Схема диалога крайне проста. Хозяин объявляет рабу, что он намерен что-то сделать, а раб подбодряет его, перечисляя все приятные аспекты, сопровождающие намерение хозяина. Но тем временем хозяину уже надоела его затея, и он говорит, что он не будет делать того, что намеревался. Это тоже одобряется рабом, который перечисляет все отрицательные стороны задуманного дела. Таким способом все типичные занятия месопотамского вельможи взвешиваются и оказываются ущербными. Ничто, в сущности, не хорошо, ничто не стоит стараний, будь то искание милостей при дворе, радости стола, набеги на кочевников в пустыню, увлекательность жизни мятежника, начало судебного процесса или что бы там ни было. Мы процитируем несколько строф, сначала о любви:
— Раб, соглашайся со мною! — Да, господин мой, да!
— Женщину я полюблю! — Полюби, господин, полюби!
Любящий женщину позабудет печаль и невзгоды.
— Нет, раб, о нет, я женщину не полюблю!
— Не полюби, господин, не полюби!
Женщина — яма, западня и ловушка,
Женщина — острый кинжал, что горло мужчины пронзает.
О благочестии:
— Раб, соглашайся со мною! — Да, господин мой, да!
— Воды принеси мне скорей, омовение рук совершу и богу воздам жертву!
— Воздай, господин, воздай!
Воздающему жертву — сколь легко у него на сердце,
Дает он заем за займам!
— Нет, раб, о нет, не хочу воздавать я жертвы!
— Не воздавай, господин, не воздавай!
Пусть лучше бог твой побегает за тобою собакой,
А то все командует: то «послужи», то «не проси», то хочет чего-то иного.
Другими словами, «будь строптивым с богом»; пусть почувствует, что он зависит от тебя в отношении служения, молитвы и многого другого, так что ему придется за тобой побегать, добиваясь твоего поклонения.
— Раб, соглашайся со мною! — Да, господин мой, да!
— Благодеянье стране окажу я!
— Окажи, господин, окажи!
Благодеянье стране — твое благо! Благие деянья — у Мардука на ладони!
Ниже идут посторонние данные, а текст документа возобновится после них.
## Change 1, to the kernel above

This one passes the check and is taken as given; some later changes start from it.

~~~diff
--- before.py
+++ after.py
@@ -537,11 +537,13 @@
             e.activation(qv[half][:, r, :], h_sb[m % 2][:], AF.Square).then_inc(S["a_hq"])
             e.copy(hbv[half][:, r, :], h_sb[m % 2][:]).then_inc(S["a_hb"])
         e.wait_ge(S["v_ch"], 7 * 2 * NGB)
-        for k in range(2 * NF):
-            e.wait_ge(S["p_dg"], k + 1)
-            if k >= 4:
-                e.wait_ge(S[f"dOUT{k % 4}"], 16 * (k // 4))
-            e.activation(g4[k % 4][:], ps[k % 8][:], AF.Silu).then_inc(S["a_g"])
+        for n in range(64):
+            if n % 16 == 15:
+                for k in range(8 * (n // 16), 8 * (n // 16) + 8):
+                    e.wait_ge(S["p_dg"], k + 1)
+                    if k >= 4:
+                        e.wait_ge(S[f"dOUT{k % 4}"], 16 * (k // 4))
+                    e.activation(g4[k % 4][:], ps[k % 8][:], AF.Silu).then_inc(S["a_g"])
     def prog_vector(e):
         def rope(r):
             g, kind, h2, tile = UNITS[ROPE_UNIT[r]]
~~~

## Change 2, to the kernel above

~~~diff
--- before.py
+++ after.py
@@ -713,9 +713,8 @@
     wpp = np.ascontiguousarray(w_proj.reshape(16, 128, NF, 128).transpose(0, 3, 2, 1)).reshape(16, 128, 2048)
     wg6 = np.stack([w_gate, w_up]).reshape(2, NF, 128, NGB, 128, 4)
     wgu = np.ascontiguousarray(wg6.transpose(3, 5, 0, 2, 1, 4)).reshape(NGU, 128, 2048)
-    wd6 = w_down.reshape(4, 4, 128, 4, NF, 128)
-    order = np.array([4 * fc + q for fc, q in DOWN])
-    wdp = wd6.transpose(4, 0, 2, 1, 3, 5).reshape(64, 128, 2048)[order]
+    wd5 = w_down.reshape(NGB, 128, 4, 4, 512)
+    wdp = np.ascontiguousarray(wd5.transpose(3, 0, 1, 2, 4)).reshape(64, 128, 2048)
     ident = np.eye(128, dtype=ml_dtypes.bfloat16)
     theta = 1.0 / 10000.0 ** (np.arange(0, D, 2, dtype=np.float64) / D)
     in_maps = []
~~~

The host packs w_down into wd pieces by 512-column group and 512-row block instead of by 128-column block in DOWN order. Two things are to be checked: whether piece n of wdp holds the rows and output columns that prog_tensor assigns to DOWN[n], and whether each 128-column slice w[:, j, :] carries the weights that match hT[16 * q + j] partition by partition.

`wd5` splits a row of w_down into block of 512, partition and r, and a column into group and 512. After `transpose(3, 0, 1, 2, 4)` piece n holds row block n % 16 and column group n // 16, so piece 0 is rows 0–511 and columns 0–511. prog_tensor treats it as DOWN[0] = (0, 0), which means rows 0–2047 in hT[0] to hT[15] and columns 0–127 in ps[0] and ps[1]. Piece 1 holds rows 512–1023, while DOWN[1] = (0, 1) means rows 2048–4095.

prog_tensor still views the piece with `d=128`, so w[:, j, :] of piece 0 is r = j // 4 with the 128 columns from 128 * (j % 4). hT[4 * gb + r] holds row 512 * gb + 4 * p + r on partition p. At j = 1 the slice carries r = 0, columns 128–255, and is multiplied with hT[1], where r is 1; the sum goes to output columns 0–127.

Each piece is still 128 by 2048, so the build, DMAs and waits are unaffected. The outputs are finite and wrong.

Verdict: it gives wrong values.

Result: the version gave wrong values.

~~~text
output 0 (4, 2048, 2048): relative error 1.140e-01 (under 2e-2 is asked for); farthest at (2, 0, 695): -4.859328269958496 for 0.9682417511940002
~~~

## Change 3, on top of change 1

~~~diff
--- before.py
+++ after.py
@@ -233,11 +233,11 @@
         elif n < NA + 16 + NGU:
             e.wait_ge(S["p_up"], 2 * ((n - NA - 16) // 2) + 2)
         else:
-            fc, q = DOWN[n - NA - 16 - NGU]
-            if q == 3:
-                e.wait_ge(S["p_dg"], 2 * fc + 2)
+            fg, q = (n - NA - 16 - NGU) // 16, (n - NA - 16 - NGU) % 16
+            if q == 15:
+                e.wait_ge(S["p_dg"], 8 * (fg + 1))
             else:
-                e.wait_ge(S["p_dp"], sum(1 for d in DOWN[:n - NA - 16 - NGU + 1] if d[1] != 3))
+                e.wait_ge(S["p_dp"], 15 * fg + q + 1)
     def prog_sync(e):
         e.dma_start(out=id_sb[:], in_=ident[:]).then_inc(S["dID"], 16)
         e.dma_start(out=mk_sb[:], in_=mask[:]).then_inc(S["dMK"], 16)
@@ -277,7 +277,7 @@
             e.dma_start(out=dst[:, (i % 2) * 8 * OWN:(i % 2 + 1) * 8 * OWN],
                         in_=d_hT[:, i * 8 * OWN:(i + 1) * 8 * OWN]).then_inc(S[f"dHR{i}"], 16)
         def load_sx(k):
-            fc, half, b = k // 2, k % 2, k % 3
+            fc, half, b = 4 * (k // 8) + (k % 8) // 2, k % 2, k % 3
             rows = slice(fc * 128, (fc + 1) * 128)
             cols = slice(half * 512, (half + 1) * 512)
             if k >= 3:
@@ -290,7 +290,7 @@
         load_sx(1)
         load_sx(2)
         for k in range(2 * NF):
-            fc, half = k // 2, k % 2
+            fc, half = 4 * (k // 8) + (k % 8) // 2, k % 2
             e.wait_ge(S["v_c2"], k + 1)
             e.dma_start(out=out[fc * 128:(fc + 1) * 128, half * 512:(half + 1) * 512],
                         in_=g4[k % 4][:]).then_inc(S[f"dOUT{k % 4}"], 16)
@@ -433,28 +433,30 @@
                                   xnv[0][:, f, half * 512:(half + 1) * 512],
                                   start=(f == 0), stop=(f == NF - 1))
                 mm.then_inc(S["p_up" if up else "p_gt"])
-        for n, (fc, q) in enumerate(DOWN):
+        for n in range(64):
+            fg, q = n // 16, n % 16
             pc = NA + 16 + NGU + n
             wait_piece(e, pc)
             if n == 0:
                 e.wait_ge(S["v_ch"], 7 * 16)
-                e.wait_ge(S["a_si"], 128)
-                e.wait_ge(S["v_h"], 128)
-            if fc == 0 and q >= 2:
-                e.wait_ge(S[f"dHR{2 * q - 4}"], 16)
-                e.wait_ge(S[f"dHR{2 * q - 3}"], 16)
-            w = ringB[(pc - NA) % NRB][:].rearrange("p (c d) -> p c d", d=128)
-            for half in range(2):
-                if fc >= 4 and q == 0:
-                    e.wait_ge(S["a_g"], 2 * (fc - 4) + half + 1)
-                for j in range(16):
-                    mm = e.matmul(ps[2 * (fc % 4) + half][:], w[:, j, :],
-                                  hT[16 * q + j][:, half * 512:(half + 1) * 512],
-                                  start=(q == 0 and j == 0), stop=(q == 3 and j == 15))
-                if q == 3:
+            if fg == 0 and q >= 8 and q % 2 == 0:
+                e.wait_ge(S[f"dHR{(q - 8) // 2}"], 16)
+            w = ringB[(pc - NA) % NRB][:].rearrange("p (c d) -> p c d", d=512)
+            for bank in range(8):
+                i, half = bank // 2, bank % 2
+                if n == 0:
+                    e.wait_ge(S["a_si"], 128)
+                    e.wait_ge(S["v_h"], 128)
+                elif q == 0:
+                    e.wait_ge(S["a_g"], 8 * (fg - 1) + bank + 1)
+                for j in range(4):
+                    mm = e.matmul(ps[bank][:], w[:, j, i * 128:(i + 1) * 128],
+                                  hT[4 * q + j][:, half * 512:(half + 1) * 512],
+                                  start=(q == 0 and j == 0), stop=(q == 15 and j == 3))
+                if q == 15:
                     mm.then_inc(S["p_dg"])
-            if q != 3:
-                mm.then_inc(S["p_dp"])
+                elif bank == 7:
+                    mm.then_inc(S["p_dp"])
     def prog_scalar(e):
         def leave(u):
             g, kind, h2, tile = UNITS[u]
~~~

Это значит, что будто бы Мардук сам получил эту милостыню и со своей стороны воздает дающему.
— Нет, раб, о нет, не окажу я благодеянья!
— Не окажи, господин, не окажи!
Поднимись на развалины древних холмов, по руинам былых городов прогуляйся,
На черепа погляди — что былых, что новых времен,
Кто из них был злодеем, а кто благодетелем был?
Безразлично, делает ли человек добро или зло; придет время, и никто об этом не вспомнит. Мы не знаем, кто был добрым, а кто злым среди древних. Они покоятся забытыми в своих забытых городах.
И вот спор подытоживается: ничто не является истинно хорошим. Все — тщета.
— Раб, соглашайся со мною! — Да, господин мой, да!
— Итак, а ныне что благо?
Шею тебе бы и мне бы сломать бы,
В реку бы броситься — вот что есть благо!
Если все в мире — тщета, лишь смерть кажется привлекательной. Раб стоически отвечает старинной поговоркой, выражающей смирение:
Кто столь высок, чтоб достать до неба?
Кто столь широк, чтоб покрыть всю землю?
Тщетно искать абсолютного добра. Лучше смириться и оставить это; мы не можем сделать невозможное. Но хозяин еще раз передумывает:
— Нет, раб, о нет, я только тебя убью и перед собою отправлю!
— А сможет ли мой господин и три дня прожить без меня?
— спрашивает раб. Если в жизни нет толку, если ничто не хорошо, если все — тщета, то какую выгоду может извлечь хозяин, продолжая жизнь? Как он может вытерпеть ее хотя бы еще три дня?
На этом отрицании всех ценностей, отрицании того, что «добронравная жизнь» существует, мы заканчиваем обзор спекулятивного мышления обитателей Месопотамии. Месопотамская цивилизация с воплощенными в ней ценностями уже была готова утратить свое влияние на человека. Она прошла свои путь и была готова уступить дорогу новому, резко отличному и более энергичному образу мысли.